Dehydroepiandrosterone sulfate (DHEAS) is an androgen precursor hormone secreted in the adrenal glands under the dominant regulation of adrenocorticotrophic hormone (ACTH). It is thought that low DHEAS levels in SH are due to the chronic suppression of ACTH (22). Indeed, low serum DHEAS levels are usually found in chronic inflammatory and atherosclerotic diseases. The underlying biological pathway through which DHEAS plays a direct role in the pathogenesis of subclinical vascular disease remains unclear, but it is believed that DHEAS inhibits the migration and proliferation of cells inside the vascular wall, causing vascular smooth muscle cell apoptosis and thus reducing vascular remodeling after injury (23). Some studies have described potent inverse relations between DHEAS levels and insulin resistance and carotid intima–media thickness 24, 25. In a women's health study, low DHEAS levels were related to an increased risk (>two fold) of CVD mortality (26).

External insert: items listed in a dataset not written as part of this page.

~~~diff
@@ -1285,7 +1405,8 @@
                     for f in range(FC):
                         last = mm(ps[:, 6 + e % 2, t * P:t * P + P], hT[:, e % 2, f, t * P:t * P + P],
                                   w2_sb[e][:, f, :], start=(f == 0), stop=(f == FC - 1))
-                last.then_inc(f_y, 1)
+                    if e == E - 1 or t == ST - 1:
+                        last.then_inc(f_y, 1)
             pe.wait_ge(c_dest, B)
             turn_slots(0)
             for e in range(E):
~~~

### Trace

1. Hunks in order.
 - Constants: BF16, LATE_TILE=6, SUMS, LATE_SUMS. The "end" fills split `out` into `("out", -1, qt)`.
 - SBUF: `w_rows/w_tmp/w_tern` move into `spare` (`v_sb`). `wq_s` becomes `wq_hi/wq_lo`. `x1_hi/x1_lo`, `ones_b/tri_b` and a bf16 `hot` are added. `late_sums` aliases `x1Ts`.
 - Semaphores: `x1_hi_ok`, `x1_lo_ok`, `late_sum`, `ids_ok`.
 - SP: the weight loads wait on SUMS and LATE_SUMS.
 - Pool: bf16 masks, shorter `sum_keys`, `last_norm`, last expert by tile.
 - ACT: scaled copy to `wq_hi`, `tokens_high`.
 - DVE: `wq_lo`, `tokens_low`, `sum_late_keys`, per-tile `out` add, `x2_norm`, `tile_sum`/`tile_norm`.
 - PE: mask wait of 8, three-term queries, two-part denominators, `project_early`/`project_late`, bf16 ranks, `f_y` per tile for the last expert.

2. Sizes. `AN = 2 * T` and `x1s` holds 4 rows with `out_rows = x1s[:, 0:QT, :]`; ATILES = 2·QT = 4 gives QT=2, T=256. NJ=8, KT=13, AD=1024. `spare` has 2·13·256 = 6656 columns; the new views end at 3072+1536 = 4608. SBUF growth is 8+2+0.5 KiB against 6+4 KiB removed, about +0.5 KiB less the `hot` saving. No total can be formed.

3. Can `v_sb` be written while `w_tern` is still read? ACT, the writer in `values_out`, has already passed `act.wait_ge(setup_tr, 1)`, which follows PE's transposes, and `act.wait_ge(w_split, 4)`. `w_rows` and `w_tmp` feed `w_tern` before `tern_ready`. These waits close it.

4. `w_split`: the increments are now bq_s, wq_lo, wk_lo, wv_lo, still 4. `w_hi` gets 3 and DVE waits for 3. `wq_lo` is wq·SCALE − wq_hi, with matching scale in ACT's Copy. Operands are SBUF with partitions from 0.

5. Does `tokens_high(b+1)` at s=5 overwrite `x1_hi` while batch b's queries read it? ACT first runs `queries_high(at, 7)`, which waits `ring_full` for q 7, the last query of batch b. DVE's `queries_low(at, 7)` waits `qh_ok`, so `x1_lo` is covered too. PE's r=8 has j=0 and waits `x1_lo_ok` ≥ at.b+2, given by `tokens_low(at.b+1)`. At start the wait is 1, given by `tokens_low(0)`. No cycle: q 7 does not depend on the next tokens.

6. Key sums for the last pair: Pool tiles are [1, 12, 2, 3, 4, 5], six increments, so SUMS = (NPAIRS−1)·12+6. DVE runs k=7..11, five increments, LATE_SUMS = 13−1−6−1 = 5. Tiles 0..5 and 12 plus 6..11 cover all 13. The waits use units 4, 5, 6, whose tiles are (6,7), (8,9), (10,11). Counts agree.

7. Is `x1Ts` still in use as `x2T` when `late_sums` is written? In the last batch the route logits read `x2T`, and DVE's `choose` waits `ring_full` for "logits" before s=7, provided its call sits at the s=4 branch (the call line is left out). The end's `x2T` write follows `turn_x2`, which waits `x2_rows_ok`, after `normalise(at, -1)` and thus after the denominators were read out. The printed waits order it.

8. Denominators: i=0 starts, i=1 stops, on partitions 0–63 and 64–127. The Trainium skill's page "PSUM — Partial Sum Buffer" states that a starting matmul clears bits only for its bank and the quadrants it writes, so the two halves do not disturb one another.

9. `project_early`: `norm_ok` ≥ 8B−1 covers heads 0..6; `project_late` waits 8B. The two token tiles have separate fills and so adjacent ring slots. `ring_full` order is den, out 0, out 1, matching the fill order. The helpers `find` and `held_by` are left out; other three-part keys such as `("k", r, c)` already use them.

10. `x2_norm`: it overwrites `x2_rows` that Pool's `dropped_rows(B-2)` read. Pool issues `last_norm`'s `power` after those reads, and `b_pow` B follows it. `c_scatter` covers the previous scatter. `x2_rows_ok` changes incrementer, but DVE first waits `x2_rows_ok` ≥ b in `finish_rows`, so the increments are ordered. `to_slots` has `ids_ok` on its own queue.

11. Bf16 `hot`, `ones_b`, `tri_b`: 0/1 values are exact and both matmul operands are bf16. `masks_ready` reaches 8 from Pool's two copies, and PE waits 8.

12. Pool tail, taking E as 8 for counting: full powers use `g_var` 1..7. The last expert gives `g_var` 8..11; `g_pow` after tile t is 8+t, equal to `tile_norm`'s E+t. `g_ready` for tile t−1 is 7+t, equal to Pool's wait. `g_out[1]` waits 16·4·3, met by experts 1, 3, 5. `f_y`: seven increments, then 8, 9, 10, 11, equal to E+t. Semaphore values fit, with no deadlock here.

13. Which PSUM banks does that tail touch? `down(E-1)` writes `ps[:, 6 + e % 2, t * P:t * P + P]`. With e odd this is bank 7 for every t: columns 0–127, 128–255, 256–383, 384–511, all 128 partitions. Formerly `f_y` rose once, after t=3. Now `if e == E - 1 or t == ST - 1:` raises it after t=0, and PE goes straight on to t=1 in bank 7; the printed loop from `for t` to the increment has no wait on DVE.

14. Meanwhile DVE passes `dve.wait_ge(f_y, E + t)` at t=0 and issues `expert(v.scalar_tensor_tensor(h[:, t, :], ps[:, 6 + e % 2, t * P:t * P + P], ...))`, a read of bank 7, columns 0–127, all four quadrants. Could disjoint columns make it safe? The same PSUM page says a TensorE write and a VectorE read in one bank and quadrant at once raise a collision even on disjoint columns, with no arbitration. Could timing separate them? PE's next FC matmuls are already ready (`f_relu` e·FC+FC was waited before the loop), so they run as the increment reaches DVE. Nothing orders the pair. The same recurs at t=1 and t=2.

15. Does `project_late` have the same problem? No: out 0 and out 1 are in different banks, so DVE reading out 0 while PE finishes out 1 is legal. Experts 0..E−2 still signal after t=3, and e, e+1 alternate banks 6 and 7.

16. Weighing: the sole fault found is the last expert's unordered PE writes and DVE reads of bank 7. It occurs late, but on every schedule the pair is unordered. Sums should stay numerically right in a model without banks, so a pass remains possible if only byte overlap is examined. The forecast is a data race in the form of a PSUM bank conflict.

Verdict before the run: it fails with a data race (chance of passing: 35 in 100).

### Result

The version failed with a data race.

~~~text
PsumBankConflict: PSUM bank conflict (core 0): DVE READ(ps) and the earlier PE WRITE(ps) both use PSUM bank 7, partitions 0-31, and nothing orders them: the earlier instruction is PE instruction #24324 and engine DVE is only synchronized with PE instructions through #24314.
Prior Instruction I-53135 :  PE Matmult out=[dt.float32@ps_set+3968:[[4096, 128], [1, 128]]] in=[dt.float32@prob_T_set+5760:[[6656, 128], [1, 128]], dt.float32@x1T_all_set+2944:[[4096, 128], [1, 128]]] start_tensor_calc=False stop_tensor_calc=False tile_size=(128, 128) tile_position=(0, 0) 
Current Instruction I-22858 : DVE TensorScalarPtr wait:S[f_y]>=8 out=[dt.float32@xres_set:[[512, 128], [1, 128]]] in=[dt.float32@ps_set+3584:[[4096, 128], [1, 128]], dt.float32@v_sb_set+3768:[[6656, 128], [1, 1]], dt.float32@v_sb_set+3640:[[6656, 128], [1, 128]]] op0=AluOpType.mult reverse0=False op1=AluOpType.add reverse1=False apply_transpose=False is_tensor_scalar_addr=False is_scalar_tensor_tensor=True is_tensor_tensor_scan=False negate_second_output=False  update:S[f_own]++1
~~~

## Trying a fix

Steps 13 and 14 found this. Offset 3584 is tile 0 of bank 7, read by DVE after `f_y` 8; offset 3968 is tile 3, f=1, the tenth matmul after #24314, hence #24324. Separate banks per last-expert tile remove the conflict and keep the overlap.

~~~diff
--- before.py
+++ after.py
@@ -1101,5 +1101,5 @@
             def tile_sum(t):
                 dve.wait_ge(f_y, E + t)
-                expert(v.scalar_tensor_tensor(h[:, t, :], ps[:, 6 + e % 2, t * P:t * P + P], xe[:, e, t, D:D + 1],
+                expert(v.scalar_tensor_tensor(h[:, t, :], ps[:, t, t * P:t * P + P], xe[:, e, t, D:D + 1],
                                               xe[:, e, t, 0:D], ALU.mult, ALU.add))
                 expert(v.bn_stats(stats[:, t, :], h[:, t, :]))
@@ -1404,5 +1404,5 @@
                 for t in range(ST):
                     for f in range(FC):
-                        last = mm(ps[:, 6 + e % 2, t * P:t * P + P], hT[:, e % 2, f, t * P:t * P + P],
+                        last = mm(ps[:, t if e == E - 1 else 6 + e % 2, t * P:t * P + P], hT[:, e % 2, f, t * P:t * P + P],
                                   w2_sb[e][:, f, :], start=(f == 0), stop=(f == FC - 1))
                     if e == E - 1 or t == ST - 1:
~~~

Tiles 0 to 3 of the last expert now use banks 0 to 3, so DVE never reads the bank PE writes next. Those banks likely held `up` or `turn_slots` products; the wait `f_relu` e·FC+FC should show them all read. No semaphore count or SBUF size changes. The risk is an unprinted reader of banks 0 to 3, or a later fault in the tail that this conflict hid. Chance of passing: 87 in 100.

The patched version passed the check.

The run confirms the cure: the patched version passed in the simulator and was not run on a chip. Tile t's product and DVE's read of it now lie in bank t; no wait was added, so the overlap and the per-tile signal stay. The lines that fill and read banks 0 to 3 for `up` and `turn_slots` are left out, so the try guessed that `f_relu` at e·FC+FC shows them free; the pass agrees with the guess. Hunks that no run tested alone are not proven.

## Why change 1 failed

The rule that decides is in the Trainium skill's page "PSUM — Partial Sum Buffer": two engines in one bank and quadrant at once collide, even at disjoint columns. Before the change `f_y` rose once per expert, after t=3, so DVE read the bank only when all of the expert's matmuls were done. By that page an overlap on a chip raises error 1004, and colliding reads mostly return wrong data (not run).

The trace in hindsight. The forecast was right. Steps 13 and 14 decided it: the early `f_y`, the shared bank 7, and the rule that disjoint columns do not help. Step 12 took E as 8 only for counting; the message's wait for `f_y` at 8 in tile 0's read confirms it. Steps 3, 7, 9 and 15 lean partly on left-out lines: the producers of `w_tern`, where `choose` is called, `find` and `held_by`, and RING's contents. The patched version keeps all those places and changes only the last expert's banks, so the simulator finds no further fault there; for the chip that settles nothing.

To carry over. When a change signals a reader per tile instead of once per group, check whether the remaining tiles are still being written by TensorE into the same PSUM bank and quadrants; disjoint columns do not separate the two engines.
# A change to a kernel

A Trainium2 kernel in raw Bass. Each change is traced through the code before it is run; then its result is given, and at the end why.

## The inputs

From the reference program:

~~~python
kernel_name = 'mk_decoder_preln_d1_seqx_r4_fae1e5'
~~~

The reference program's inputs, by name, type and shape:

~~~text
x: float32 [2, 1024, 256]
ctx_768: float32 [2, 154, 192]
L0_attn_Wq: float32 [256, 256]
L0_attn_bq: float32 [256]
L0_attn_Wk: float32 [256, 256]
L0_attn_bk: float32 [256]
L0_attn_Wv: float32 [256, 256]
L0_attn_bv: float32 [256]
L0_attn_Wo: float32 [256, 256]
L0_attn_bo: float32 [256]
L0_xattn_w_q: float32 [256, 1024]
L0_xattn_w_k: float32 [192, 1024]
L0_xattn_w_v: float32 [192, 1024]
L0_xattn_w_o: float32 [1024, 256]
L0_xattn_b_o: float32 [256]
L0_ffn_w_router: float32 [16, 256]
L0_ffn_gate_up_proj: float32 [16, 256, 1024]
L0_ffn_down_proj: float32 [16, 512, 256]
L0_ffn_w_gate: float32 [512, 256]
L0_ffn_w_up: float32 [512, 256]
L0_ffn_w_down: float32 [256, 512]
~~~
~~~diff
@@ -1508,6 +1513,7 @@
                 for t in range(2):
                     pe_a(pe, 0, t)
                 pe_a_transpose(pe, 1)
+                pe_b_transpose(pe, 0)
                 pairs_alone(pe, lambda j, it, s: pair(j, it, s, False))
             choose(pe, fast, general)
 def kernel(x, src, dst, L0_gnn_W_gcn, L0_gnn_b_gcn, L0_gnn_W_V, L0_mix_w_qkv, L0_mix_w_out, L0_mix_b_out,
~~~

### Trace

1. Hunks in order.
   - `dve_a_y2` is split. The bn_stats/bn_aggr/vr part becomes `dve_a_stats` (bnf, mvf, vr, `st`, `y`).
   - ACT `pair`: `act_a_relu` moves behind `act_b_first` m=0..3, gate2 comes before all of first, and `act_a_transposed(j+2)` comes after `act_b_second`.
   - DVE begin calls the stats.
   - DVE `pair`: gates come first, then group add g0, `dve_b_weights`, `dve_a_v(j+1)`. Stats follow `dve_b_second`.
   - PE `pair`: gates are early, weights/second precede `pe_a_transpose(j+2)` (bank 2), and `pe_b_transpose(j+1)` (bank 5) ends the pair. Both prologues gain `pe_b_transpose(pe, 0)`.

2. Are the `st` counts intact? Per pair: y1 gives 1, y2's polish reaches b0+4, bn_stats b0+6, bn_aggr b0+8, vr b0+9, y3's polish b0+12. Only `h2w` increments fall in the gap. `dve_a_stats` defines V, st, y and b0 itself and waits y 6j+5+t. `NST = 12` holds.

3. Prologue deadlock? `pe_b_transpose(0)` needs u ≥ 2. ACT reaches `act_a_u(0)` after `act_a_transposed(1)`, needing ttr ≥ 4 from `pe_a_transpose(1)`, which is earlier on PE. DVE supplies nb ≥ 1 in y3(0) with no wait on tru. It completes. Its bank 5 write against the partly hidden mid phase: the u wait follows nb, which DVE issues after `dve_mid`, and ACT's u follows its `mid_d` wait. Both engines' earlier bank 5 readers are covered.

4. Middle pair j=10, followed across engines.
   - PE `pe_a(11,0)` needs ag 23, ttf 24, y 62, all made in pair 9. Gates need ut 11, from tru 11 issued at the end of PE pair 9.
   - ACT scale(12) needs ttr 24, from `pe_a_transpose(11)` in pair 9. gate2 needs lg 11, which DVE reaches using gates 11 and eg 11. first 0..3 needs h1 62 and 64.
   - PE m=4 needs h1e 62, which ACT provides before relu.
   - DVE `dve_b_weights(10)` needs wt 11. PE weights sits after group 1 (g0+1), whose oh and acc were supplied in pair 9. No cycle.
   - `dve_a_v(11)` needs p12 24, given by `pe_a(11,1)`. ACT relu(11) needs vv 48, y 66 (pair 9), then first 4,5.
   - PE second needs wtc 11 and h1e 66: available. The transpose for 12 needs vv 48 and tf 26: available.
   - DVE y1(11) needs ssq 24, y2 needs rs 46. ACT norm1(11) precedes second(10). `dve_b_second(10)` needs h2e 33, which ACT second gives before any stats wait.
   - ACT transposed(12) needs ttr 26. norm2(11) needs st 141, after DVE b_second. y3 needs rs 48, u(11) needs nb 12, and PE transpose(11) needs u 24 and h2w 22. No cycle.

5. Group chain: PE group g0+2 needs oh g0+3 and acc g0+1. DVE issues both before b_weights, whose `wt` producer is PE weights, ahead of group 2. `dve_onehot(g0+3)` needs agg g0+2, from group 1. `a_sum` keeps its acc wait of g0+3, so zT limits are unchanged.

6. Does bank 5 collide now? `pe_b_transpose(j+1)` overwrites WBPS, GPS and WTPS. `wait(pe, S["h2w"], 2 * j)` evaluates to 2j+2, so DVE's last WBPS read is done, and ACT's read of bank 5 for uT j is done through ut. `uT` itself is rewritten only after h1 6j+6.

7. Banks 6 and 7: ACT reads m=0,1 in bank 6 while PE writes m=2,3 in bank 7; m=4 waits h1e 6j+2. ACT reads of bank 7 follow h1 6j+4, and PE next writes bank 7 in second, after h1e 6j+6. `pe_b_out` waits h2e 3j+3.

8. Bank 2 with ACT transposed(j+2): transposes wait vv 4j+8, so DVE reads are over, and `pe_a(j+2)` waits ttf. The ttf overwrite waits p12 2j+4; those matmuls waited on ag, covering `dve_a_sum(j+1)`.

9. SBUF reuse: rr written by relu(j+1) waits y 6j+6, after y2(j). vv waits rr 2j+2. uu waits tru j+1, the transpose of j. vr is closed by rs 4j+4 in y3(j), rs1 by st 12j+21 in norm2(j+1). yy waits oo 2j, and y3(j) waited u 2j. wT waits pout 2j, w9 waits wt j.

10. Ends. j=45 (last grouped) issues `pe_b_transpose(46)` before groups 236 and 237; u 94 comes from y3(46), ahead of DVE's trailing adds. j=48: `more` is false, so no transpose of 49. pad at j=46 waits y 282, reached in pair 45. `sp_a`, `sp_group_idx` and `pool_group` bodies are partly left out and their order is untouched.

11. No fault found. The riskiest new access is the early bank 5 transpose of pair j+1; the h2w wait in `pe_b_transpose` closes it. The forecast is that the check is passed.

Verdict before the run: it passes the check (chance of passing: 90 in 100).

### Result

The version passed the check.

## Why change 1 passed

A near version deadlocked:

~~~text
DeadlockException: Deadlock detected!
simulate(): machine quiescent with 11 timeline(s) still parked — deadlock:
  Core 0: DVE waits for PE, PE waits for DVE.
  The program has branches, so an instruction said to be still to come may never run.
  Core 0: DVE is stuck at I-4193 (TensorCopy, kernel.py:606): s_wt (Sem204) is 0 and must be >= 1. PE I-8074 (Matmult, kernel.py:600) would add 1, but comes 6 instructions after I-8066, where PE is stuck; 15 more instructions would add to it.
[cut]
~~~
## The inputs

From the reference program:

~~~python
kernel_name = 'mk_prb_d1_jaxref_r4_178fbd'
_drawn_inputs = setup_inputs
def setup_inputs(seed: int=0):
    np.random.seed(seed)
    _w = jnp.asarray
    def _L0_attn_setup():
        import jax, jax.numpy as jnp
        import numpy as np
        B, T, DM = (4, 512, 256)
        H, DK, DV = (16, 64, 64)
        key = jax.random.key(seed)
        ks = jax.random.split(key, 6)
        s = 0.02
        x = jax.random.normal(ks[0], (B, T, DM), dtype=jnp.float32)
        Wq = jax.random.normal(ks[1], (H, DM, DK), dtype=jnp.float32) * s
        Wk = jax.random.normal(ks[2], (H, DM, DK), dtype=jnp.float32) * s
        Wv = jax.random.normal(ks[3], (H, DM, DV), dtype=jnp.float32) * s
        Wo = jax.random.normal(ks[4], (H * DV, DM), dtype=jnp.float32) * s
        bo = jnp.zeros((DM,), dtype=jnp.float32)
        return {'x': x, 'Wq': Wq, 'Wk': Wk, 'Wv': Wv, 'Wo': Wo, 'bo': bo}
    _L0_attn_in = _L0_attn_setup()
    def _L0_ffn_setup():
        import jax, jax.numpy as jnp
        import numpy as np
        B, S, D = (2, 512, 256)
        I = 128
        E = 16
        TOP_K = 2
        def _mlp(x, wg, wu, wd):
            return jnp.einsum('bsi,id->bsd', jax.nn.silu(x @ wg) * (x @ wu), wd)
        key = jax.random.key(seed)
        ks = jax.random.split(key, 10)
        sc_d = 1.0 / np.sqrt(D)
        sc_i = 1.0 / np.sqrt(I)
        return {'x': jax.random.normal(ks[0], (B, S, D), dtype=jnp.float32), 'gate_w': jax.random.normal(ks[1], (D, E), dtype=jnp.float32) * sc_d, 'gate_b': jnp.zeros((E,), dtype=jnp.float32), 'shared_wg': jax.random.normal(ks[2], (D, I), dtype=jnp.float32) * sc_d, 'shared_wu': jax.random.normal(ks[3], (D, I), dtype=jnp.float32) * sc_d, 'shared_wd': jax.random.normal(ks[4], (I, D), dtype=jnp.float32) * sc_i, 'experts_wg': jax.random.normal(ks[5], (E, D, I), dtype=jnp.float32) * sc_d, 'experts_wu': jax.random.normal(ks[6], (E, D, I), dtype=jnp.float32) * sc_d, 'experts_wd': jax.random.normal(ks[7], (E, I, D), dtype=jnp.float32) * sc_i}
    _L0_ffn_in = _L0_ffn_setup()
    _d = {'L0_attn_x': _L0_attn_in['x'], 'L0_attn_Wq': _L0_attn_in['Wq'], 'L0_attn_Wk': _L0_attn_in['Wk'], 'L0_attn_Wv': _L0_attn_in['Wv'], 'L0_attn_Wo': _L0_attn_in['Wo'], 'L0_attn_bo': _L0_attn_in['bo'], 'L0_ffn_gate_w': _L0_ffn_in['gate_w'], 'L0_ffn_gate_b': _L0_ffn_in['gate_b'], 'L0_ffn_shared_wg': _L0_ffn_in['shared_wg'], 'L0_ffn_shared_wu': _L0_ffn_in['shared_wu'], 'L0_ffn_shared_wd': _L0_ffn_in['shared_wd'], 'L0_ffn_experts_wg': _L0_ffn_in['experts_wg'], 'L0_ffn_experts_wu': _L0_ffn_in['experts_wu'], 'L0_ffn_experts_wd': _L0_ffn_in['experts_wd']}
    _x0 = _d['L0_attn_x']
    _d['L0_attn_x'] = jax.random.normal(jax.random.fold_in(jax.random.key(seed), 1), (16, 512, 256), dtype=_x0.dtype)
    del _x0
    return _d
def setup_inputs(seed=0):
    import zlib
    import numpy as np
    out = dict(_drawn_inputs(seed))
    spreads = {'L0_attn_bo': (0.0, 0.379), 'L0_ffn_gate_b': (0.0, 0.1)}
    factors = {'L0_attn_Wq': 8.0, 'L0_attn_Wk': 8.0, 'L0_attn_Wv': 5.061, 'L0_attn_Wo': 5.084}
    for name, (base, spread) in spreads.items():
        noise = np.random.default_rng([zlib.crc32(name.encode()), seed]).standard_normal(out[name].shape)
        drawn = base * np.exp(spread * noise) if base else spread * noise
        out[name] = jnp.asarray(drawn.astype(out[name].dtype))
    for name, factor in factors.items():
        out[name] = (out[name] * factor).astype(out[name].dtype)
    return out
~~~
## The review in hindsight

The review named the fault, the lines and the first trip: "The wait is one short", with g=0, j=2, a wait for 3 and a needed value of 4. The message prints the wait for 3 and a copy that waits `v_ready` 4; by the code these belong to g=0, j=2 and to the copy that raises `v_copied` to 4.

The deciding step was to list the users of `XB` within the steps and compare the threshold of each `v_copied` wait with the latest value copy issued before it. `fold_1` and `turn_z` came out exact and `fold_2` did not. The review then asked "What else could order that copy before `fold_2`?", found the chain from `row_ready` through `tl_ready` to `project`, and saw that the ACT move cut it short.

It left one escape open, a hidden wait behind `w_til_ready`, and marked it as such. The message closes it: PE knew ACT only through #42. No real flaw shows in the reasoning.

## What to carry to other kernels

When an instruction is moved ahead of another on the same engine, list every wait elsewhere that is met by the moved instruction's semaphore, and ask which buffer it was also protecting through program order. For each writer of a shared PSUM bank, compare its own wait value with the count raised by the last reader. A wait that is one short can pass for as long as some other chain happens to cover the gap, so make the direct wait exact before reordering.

Metabolic disorders accompanying subclinical atherosclerosis are common in the general population; therefore, it is difficult to conclude whether is there any contributory relationship between AI and metabolic disorders. In this study, we aimed to investigate markers of chronic inflammation, such as serum SAA, PON1 activity, apoAI, apoB, LpA levels, lipid profile, and DHEAS levels, in NFAI and SH patients to determine the potential subclinical atherosclerosis risk in these patients.